When someone mentions the gracefulness
of the night sky, climb up on the roof
and dance and say,
Like this?

If anyone wants to know what “spirit” is,
or what “God’s fragrance” means,
lean your head toward him or her.
Keep your face there close.
Like this.

When someone quotes the old poetic image
about clouds gradually uncovering the moon,
slowly loosen knot by knot the strings
of your robe.
Like this?

If anyone wonders how Jesus raised the dead,
don’t try to explain the miracle.
Kiss me on the lips.
Like this.

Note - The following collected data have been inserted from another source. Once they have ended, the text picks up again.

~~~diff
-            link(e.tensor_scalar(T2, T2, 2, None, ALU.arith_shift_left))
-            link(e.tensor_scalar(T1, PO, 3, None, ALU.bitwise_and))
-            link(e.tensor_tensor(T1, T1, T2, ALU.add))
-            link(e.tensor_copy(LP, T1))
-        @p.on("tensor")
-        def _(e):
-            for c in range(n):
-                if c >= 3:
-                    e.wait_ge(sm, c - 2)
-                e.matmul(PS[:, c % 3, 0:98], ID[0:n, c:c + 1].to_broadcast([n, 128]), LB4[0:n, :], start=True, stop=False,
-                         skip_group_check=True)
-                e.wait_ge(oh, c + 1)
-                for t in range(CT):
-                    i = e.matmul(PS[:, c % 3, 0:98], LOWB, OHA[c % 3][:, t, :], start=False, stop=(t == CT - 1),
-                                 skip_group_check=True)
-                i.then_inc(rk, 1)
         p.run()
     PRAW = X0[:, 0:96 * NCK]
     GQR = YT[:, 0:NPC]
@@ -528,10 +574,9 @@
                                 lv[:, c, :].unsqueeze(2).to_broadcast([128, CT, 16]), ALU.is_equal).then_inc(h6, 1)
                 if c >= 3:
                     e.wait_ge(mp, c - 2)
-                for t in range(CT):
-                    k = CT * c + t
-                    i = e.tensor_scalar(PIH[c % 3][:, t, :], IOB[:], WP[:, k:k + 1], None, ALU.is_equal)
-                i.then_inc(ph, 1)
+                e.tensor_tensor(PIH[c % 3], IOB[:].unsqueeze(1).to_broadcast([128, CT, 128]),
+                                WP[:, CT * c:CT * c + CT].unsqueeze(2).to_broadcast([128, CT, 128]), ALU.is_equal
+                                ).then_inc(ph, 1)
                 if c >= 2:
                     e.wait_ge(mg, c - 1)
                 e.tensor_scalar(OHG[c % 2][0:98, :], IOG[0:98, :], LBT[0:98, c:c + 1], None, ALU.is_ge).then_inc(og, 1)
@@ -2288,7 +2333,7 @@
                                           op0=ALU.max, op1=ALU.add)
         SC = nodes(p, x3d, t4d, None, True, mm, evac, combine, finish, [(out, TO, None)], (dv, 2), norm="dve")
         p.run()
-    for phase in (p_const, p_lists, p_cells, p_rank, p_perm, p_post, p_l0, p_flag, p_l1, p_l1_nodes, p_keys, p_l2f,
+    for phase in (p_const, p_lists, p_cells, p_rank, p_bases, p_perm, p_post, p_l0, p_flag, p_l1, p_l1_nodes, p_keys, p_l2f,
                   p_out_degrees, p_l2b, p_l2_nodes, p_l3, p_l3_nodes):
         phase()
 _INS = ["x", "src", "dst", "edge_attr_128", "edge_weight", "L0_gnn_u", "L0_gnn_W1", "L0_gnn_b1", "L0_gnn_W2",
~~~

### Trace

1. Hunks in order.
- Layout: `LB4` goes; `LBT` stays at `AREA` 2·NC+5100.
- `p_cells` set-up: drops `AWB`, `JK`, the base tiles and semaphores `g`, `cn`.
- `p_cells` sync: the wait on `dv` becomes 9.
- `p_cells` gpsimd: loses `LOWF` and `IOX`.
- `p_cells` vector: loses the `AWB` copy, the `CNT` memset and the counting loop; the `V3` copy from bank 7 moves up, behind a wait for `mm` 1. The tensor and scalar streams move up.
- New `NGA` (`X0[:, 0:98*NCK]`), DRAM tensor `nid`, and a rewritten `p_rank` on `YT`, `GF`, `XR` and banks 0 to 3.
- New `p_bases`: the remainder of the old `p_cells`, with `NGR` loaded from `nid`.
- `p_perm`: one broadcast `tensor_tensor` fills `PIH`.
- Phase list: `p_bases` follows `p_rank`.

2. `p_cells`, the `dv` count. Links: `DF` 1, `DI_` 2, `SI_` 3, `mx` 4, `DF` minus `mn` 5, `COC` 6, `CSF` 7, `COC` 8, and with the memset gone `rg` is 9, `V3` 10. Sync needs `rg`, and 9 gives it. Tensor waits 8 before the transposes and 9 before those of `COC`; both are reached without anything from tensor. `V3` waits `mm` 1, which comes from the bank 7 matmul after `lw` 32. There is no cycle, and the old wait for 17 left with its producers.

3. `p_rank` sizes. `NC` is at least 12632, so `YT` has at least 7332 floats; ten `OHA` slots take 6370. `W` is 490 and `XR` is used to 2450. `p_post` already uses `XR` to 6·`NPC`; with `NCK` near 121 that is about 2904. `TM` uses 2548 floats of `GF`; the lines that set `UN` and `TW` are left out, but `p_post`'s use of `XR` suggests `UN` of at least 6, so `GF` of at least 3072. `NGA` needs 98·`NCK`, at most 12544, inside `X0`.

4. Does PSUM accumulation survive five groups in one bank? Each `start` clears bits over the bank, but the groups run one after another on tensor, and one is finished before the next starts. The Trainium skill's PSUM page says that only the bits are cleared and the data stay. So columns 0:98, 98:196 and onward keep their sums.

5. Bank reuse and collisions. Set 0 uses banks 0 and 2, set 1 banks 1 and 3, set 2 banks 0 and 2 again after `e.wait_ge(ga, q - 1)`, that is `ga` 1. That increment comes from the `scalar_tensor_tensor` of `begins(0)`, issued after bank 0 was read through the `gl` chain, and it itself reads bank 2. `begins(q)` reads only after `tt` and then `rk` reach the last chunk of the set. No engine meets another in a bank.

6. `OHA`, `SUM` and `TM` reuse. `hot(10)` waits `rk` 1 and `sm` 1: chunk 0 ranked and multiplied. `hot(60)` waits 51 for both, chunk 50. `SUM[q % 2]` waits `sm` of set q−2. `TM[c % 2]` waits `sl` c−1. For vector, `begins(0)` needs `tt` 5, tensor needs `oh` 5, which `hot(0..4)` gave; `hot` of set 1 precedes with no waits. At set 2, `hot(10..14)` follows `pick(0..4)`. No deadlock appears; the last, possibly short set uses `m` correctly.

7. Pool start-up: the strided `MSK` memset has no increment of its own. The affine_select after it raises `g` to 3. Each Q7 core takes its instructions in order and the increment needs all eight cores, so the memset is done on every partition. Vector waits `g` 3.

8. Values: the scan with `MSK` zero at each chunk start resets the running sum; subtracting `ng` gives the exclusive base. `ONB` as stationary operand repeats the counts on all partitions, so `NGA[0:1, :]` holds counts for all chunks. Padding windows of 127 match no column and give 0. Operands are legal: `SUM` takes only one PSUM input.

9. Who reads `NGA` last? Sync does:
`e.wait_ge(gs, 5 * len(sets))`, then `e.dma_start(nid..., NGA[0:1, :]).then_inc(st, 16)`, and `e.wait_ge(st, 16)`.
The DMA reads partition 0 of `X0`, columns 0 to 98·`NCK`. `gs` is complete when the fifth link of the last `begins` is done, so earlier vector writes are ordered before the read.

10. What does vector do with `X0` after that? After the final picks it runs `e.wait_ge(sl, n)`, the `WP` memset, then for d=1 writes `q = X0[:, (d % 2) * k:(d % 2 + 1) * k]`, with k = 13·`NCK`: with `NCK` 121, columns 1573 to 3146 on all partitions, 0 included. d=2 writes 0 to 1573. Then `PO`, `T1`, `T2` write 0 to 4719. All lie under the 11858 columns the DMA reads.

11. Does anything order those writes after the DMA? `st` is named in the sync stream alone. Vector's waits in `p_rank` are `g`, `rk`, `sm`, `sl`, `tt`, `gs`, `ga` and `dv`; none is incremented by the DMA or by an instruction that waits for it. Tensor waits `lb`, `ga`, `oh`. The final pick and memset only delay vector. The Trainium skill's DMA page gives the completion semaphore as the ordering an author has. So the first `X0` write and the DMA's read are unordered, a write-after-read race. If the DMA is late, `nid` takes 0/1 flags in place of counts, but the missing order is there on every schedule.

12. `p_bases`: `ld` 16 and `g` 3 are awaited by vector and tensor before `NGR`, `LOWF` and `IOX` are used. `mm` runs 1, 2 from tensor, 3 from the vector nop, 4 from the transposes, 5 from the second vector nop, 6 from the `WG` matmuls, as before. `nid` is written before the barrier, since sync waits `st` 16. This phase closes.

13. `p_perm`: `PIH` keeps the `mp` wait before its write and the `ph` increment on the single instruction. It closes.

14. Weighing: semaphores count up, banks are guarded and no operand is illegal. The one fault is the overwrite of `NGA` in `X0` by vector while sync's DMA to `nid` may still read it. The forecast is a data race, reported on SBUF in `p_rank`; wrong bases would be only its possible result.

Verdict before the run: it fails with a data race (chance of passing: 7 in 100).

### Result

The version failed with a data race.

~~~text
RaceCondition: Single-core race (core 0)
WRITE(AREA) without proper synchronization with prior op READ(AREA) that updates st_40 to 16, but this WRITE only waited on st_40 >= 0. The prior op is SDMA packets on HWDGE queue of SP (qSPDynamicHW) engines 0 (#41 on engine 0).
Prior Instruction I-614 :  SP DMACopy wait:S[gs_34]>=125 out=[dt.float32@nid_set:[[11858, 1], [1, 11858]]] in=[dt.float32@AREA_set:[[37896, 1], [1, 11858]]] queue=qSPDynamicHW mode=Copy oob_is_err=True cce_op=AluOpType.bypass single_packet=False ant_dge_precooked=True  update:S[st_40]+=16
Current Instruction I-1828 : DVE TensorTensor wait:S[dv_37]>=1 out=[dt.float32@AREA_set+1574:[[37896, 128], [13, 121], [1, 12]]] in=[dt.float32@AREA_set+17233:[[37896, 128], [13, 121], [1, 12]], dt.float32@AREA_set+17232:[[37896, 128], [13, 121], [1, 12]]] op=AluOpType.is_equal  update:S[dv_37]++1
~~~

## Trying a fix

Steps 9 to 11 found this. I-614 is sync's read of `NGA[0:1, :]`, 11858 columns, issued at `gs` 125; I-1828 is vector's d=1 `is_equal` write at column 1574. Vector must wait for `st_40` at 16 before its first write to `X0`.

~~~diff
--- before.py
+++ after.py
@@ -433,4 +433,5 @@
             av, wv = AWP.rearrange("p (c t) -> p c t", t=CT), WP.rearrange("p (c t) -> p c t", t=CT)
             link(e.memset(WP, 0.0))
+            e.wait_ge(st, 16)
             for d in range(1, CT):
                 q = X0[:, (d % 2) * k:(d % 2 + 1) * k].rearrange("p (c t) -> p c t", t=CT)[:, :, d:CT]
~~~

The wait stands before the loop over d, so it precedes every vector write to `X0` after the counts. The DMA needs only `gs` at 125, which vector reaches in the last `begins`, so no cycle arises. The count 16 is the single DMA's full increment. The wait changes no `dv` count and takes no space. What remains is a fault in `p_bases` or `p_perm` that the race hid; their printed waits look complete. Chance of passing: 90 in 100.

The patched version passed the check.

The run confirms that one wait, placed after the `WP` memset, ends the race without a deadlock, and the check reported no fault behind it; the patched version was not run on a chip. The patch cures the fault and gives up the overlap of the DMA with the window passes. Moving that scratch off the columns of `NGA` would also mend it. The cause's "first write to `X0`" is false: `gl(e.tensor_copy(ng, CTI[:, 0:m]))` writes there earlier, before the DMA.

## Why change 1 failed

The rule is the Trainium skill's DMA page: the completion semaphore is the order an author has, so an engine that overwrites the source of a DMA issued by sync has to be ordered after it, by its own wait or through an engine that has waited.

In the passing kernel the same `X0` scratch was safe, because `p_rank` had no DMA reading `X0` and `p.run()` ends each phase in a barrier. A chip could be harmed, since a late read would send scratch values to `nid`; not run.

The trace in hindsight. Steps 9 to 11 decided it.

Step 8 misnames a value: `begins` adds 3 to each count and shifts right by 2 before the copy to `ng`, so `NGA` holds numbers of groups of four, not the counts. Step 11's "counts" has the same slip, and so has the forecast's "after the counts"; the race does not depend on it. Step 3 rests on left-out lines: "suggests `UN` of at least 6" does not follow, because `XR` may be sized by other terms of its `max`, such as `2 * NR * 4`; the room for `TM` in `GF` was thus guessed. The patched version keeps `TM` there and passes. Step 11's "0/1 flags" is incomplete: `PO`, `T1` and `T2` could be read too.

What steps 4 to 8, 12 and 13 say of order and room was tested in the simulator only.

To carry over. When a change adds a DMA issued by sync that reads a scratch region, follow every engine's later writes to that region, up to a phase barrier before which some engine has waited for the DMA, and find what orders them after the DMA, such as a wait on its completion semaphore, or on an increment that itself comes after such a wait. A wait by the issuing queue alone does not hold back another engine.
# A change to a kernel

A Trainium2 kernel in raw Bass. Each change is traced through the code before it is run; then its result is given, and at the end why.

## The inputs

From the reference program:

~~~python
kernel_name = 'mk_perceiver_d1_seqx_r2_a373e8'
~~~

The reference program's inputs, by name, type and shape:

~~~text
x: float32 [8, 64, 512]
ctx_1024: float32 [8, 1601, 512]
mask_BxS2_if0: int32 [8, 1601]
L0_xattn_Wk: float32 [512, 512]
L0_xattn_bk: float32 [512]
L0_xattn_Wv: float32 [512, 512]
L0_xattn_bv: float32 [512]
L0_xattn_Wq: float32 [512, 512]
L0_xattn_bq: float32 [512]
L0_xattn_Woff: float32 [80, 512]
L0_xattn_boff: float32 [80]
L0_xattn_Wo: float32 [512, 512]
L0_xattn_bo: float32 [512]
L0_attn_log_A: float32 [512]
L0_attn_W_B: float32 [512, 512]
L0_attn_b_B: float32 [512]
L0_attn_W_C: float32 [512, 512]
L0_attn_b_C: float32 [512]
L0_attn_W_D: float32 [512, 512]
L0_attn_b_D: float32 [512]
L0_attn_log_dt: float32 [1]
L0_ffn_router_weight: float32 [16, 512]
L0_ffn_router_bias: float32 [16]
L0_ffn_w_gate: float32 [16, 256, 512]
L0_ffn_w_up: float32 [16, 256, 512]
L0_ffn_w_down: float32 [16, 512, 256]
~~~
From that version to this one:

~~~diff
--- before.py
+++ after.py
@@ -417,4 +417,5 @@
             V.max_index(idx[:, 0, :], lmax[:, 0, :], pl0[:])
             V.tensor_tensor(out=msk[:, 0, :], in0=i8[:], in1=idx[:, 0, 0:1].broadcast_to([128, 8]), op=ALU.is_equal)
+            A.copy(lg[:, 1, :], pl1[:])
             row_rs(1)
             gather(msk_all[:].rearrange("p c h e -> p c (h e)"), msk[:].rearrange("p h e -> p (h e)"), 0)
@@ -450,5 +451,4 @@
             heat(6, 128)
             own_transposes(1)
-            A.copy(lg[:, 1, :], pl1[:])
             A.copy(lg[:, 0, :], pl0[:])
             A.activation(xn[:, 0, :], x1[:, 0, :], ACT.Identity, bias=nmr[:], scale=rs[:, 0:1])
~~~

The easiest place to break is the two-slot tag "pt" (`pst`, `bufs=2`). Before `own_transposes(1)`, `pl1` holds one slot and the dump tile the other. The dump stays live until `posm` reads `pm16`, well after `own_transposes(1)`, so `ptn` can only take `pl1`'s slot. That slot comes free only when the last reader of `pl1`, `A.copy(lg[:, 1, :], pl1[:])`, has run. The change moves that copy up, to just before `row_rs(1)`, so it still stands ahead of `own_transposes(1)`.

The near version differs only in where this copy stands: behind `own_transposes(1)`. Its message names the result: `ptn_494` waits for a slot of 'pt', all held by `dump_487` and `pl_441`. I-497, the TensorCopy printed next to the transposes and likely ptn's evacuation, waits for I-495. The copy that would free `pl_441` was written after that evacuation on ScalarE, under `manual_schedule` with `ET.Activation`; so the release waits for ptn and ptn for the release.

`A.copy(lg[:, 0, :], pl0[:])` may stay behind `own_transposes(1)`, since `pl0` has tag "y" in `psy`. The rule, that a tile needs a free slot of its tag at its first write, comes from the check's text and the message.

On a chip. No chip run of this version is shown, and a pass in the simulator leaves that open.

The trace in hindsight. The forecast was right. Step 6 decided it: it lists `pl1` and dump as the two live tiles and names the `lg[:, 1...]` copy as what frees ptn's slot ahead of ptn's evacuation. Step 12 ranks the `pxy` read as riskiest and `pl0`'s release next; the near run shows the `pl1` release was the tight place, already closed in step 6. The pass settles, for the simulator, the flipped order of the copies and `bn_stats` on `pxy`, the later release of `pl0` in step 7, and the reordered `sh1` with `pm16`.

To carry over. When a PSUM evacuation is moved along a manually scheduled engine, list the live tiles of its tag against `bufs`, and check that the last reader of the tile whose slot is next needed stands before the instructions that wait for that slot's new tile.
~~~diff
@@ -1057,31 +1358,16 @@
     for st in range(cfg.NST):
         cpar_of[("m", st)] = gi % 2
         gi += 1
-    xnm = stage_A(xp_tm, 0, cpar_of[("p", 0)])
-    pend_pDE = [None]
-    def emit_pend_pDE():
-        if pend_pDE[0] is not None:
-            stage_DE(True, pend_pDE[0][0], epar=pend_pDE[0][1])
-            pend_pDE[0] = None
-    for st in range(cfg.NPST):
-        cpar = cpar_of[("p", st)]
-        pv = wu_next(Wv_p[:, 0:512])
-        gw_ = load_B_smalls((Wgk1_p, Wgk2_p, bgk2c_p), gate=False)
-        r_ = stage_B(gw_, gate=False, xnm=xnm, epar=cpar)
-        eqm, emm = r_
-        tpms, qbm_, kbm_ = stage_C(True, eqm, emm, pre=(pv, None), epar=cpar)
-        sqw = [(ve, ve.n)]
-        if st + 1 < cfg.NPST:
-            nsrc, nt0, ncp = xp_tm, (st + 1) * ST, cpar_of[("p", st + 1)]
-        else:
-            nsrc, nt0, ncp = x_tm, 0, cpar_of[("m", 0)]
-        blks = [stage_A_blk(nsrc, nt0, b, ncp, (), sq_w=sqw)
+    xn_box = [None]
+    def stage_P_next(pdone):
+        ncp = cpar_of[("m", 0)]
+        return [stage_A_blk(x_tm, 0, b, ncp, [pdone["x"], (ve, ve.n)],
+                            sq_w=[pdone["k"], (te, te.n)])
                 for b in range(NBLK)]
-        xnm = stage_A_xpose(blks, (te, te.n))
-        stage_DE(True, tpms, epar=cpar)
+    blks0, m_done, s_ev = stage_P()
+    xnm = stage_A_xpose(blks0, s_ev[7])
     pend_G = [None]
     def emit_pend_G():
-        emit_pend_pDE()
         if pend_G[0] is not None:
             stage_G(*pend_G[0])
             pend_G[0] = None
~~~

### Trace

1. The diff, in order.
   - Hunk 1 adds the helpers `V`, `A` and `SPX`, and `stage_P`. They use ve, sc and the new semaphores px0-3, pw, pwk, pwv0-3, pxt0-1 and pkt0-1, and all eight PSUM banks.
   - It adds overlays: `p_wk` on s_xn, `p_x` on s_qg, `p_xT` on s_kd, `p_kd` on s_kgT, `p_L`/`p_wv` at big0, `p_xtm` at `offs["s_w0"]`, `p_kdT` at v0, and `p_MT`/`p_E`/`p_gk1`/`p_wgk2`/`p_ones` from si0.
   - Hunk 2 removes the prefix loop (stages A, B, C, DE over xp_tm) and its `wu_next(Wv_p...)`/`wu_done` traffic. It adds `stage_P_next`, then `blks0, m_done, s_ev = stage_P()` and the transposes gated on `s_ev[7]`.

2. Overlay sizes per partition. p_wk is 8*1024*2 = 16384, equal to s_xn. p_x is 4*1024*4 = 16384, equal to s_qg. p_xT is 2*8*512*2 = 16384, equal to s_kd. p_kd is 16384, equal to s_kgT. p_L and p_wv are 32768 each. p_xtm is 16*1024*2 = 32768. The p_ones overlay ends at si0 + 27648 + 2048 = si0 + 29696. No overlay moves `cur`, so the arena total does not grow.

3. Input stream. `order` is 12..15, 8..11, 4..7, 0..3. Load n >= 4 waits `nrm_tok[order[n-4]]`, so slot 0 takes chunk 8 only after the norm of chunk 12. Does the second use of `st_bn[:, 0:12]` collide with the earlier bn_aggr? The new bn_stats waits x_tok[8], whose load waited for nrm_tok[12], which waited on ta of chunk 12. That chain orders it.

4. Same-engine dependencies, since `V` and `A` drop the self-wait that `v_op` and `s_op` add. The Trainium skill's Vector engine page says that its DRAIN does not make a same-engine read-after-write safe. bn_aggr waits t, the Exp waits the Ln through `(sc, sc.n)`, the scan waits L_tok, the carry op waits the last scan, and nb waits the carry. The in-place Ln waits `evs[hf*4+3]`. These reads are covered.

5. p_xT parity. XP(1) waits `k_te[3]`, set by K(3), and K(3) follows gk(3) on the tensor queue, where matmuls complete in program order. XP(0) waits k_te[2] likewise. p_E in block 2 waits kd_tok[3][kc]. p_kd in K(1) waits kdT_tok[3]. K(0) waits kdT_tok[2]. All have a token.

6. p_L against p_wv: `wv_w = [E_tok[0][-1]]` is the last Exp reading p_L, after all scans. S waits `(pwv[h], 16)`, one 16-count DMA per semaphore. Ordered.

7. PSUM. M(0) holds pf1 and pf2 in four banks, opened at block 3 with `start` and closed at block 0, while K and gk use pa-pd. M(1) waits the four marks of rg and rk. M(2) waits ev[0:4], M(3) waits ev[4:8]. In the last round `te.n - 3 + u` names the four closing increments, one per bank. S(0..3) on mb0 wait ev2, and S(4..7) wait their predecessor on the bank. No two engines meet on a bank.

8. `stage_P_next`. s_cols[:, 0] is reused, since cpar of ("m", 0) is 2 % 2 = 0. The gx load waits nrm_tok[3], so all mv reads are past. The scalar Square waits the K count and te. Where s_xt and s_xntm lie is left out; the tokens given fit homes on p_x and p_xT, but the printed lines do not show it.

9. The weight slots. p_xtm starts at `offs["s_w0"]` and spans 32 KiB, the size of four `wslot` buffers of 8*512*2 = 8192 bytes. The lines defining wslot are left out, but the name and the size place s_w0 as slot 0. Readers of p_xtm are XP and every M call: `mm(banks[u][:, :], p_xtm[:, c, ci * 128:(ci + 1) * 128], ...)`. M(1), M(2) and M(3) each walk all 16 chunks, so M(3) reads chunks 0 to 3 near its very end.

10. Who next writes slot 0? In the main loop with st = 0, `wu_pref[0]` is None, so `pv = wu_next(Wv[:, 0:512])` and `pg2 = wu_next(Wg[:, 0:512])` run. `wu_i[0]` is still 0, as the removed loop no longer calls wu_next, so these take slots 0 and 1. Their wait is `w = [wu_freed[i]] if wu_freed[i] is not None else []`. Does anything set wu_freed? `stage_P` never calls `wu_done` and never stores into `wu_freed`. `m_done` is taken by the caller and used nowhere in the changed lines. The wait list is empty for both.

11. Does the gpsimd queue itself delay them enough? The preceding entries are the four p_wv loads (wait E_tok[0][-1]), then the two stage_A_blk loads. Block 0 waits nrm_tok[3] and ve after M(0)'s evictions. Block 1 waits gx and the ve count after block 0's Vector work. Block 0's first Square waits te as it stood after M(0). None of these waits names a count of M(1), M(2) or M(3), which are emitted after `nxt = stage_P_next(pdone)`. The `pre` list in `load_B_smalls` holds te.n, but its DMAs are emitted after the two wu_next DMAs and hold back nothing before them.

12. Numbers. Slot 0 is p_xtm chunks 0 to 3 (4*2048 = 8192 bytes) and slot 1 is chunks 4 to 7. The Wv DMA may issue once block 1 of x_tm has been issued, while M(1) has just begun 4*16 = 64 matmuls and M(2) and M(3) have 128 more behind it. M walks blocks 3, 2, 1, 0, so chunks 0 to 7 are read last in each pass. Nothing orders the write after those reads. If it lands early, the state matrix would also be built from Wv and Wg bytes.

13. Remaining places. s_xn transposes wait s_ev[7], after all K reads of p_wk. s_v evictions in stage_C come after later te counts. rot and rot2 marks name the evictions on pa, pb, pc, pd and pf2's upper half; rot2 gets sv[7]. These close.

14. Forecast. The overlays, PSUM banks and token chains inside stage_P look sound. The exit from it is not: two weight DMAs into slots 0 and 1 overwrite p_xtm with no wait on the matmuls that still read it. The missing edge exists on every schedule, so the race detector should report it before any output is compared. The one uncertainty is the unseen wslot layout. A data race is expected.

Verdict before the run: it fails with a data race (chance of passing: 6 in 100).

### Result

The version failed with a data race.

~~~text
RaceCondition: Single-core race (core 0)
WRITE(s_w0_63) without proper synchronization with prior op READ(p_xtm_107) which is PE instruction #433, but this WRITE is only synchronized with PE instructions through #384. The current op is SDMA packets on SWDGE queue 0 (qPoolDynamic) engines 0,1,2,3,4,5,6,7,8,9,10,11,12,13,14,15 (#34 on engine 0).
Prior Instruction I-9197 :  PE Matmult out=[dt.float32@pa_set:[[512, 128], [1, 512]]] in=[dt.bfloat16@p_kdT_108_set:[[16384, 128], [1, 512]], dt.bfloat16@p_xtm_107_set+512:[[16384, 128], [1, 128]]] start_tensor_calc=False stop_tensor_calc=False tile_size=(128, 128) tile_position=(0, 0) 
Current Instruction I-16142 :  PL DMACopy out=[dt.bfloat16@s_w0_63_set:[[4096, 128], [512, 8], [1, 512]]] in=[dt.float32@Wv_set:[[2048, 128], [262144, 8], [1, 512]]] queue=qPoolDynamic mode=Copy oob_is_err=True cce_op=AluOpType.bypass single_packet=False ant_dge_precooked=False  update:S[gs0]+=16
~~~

Like this.

When someone asks what it means
to “die for love,” point:
Here.

If someone asks how tall I am, frown
and measure with your fingers the space
between the creases on your forehead.
This tall.

The soul sometimes leaves the body, then returns.
When someone doesn’t believe that,
walk back into my house.
Like this.

When lovers moan,
they’re telling our story.
Like this.

I am a sky where spirits live.
Stare into this deepening blue,
while the breeze says a secret.
Like this.

When someone asks what there is to do,
light the candle in his hand.
Like this.

How did Joseph’s scent come to Jacob?
Huuuu.

How did Jacob’s sight return?
Huuuuu.

A little wind cleans the eyes.
Like this.

When Shams comes back from Tabriz,
he’ll put just his head around the edge
of the door to surprise us.
Like this.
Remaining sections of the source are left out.